Polda Riau mengejar satu buron di balik sindikat pencurian dan penyulingan minyak mentah milik PT Chevron Pacific Indonesia (CPI). Sudah empat orang yang ditahan dalam kasus ini. Dalam kasus ini pelaku menyuling minyak mentah disuling menjadi solar dan bensin.

“Kita terus kejar satu DPO (daftar pencarian orang) itu. Juga terus melakukan penyelidikan mendalam terhadap pelaku lainnya di balik kegiatan ilegal ini,” kata Kapolda Riau Irjen Agung Imam Setya dalam keterangannya Senin (2027/2020).

TKP kasus ini terletak di Jalan Mataram Kelurahan Bukit Kayu Kapur Kecamatan Bukit Kapur Kota Dumai pada 2 Juli 2020 lalu. Saat itu ada empat tersangka yang langsung dibekuk.

Mereka adalah DA (58) berperan sebagai pengelola dan pengawas kegiatan, BS (27) dan JN (46) berperan sebagai pekerja, dan seorang penyuplai minyak mentah yakni AM (38) yang merupakan salah seorang karyawan PT Arthindo Utama yang merupakan Kontraktor CPI.

Barang bukti yang disita yakni 46 ton BBM yang terdiri dari 14 ton sudah jadi olahan solar. Minyak itu ditaruh di 15 baby tank . Lalu 32 ton minyak mentah di mana 12 ton di antaranya berada dalam tungku masak. Lalu ada 2 mesin isap, selang, 8 unit blower , 4 tungku pemasak minyak, dan satu unit mobil tangki merek Mitsubishi Fuso.

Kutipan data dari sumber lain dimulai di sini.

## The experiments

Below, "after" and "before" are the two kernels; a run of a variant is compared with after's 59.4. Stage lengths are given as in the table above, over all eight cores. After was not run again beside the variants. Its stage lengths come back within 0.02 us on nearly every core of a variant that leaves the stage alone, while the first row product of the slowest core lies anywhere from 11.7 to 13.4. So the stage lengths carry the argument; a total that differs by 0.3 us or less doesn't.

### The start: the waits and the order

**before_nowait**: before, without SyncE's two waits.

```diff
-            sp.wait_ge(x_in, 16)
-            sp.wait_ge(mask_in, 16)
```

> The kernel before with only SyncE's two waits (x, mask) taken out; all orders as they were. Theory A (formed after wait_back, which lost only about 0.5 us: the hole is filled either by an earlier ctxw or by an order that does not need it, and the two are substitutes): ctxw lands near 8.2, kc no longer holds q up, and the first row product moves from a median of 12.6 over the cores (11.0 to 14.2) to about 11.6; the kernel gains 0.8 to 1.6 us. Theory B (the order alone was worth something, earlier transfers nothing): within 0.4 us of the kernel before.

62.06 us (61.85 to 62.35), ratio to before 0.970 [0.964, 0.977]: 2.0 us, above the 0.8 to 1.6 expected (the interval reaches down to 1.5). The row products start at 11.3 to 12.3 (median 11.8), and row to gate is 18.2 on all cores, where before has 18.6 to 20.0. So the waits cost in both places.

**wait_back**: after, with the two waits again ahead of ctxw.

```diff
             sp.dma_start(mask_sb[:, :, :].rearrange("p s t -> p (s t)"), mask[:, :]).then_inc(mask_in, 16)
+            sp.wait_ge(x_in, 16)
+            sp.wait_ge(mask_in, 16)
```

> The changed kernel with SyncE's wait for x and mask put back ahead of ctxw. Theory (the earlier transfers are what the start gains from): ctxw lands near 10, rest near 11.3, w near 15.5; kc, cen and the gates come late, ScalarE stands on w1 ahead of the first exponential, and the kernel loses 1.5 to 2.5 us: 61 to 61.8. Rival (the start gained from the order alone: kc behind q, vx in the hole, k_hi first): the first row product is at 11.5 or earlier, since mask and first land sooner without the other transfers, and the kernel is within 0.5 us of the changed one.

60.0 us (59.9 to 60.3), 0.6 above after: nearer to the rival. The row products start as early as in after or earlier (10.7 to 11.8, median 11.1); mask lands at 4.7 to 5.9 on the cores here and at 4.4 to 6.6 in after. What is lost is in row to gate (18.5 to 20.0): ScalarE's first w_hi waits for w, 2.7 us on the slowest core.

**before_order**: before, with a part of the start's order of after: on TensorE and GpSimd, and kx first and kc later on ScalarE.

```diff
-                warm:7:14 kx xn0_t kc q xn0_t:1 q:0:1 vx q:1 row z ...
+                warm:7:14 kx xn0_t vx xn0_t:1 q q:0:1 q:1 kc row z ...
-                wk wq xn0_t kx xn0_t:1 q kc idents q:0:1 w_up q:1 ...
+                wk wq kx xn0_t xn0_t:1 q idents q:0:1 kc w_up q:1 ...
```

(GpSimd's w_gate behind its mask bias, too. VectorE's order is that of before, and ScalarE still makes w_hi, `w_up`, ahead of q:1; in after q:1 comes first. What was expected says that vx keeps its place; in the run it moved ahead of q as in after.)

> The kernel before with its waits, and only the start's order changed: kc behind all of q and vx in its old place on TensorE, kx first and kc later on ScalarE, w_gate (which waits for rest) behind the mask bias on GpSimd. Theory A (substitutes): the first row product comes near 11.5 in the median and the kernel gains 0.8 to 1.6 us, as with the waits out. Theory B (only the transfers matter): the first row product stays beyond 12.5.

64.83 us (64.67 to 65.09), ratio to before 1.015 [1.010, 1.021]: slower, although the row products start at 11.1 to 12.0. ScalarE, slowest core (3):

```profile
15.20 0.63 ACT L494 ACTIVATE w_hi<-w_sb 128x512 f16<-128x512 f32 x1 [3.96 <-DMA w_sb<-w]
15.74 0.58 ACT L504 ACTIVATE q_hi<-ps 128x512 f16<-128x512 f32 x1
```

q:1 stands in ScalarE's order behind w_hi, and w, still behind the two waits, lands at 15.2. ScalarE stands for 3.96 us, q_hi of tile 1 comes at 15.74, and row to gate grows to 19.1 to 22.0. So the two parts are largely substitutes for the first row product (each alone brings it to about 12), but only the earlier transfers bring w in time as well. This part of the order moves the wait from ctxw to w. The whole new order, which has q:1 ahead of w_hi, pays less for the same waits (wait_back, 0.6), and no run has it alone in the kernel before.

“Modus yang dilakukan AM adalah mengambil minyak hasil pembersihan sumur minyak. Minyak ini masih campuran minyak mentah yang bercampur dengan air dan lumpur (fluida). Selanjutnya fluida tersebut diangkut menggunakan truk tangki milik PT Arthindo Utama keluar dari Area PT CPI ,” urai Agung.

“Emas hitam” ini lalu dijual kepada AW yang buron seharga Rp 500 tiap liter. Ia selaku pemilik usaha penyulingan minyak mentah ini. Seharusnya fluida yang didapat dari hasil pembersihan dan perbaikan sumur minyak milik PT CPI dikembalikan kepada PT CPI melalui stasiun pengumpul.

Solar dan bensin hasil olahan ilegal tersebut dijemput langsung oleh pelanggan yang membeli minyak tersebut di lokasi penyulingan. Dari pengakuan mereka kegiatan ini baru berlangsung sejak awal 2020 namun polisi menduga ini sudah berlangsung selama dua tahun.

Polda Riau memang bertekad menyetop kasus sejenis. Pada 2019 lalu, ada 90 kasus pencurian minyak, kabel, dan pipa besi milik PT CPI. Untuk pencurian minyak ada 62 kasus, pencurian kabel 23 kasus, dan pencurian pipa 5 kasus.